PADANG, KLIKPOSITIF – Kepala Badan Penanggulangan Bencana Daerah (BPBD) Mentawai, Nurdin, menyebut kondisi Mentawai pascagempa 5,8 SR masih aman dan belum dilaporkan adanya kerusakan bangunan maupun korban jiwa.

“Guncangan gempa ini sangat kuat sekali dirasakan di wilayah Pagai Selatan. Tapi sebagian besar warga disana, baik di bagian barat maupun timur, itu telah direlokasi ke tempat ketinggian. Kalau mereka panik ada gempa , itu wajar karena sangat manusiawi. Tapi mereka tidak terlalu panik jika ada ancaman tsunami,” kata Nurdin, Rabu 24 Agustus 2016.

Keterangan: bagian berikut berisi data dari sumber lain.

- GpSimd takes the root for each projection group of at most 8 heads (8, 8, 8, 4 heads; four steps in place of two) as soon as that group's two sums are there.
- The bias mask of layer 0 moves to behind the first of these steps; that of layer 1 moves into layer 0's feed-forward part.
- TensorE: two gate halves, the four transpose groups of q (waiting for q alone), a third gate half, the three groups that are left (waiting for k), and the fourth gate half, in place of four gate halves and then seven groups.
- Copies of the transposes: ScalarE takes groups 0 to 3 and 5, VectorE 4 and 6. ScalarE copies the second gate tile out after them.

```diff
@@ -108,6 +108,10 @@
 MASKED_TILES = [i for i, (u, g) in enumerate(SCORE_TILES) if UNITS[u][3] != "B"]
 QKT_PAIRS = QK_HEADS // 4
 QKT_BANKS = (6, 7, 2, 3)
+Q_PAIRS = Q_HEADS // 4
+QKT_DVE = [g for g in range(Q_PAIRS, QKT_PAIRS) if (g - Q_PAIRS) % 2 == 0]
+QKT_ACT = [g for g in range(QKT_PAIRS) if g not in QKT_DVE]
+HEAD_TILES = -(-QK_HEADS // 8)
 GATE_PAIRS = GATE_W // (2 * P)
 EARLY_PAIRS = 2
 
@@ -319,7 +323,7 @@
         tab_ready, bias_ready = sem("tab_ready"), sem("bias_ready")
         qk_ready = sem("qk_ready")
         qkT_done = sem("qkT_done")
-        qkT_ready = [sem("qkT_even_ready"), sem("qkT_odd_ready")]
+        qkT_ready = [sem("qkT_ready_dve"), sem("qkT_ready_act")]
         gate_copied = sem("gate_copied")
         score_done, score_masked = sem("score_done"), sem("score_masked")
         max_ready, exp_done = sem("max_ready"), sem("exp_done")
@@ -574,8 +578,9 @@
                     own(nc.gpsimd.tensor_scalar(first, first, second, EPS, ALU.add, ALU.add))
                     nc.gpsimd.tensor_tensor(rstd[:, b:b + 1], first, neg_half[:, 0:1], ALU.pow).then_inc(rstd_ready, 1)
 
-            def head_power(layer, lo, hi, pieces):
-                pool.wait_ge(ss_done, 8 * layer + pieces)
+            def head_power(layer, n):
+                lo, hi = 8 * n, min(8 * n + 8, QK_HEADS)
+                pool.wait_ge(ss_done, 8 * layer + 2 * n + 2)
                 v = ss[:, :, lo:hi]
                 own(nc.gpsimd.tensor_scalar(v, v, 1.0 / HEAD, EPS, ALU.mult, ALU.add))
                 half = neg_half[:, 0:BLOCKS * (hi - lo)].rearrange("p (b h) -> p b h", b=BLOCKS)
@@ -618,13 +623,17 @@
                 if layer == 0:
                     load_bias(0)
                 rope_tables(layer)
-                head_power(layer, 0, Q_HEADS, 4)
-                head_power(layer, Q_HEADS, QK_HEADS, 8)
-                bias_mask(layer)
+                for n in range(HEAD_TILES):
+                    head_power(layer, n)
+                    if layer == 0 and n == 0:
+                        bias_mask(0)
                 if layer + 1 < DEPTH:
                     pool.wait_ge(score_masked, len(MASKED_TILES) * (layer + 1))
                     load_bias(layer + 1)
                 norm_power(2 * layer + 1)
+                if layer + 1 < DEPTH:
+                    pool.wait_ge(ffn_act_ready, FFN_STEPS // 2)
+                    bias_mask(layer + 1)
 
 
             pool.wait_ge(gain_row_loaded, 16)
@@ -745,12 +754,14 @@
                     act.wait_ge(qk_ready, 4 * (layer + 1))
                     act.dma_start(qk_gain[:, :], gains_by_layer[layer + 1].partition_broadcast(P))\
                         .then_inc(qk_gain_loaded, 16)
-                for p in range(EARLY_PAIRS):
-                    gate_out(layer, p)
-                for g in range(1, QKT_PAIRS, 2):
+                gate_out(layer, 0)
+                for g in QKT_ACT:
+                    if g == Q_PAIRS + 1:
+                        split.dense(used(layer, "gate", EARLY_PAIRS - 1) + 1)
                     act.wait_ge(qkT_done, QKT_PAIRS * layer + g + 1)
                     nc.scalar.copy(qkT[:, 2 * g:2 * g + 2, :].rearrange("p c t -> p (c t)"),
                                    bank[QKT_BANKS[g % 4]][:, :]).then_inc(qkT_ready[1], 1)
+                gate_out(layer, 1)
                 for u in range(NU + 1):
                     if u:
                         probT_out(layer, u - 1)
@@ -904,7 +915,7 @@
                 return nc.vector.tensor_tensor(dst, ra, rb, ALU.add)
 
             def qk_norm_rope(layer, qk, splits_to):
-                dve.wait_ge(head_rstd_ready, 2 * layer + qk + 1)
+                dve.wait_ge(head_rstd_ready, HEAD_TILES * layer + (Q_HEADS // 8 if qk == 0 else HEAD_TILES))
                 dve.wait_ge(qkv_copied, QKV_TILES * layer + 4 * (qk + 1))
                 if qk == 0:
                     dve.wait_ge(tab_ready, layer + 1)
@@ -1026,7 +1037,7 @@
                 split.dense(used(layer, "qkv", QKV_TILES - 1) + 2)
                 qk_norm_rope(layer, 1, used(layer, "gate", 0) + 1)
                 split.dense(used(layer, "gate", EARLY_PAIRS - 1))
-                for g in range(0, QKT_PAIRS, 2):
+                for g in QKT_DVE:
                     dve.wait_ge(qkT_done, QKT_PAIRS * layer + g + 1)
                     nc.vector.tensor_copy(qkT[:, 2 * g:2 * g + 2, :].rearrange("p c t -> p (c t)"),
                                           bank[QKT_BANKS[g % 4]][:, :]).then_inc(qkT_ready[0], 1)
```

baca juga: Pakar Gempa Ingatkan Warga Terkait Gempa dan Tsunami yang Masih Mengancam Kota Padang

Nurdin melanjutkan, sebagian besar bangunan masyarakat di kawasan Pagai Selatan adalah bangunan semi permanen dan terbuat dari kayu, sehingga kecil kemungkinan guncangan gempa itu merusak bangunan tempat tinggal masyarakat.

Dari data Badan Meteorologi Klimatologi dan Geofisika (BMKG), gempa berkekuatan 5,8 SR terjadi di wilayah 24 kilometer barat daya pulau Pagai Utara, (atau di wilayah 155 kilometer barat daya Muko-muko Bengkulu seperti yang diberitakan sebelumnya), Rabu 24 Agustus 2016. Gempa ini terjadi sekitar pukul 20.48 WIB di lokasi 2.95 LS-100.07 BT. Gempa yang berkedalaman 21 kilometer tersebut tidak berpotensi tsunami.

baca juga: 150 Rumah dan Infrastruktur Publik Rusak Akibat Gempa 6,1 SR di Maluku Tengah

Tak hanya dirasakan di kawasan Pagai, tapi BMKG menyebut gempa ini juga dirasakan warga di kawasan  Siberut dan Sikakap Mentawai, Kota Padang, Painan, dan Solok dengan skala intensitas II hingga III MMI.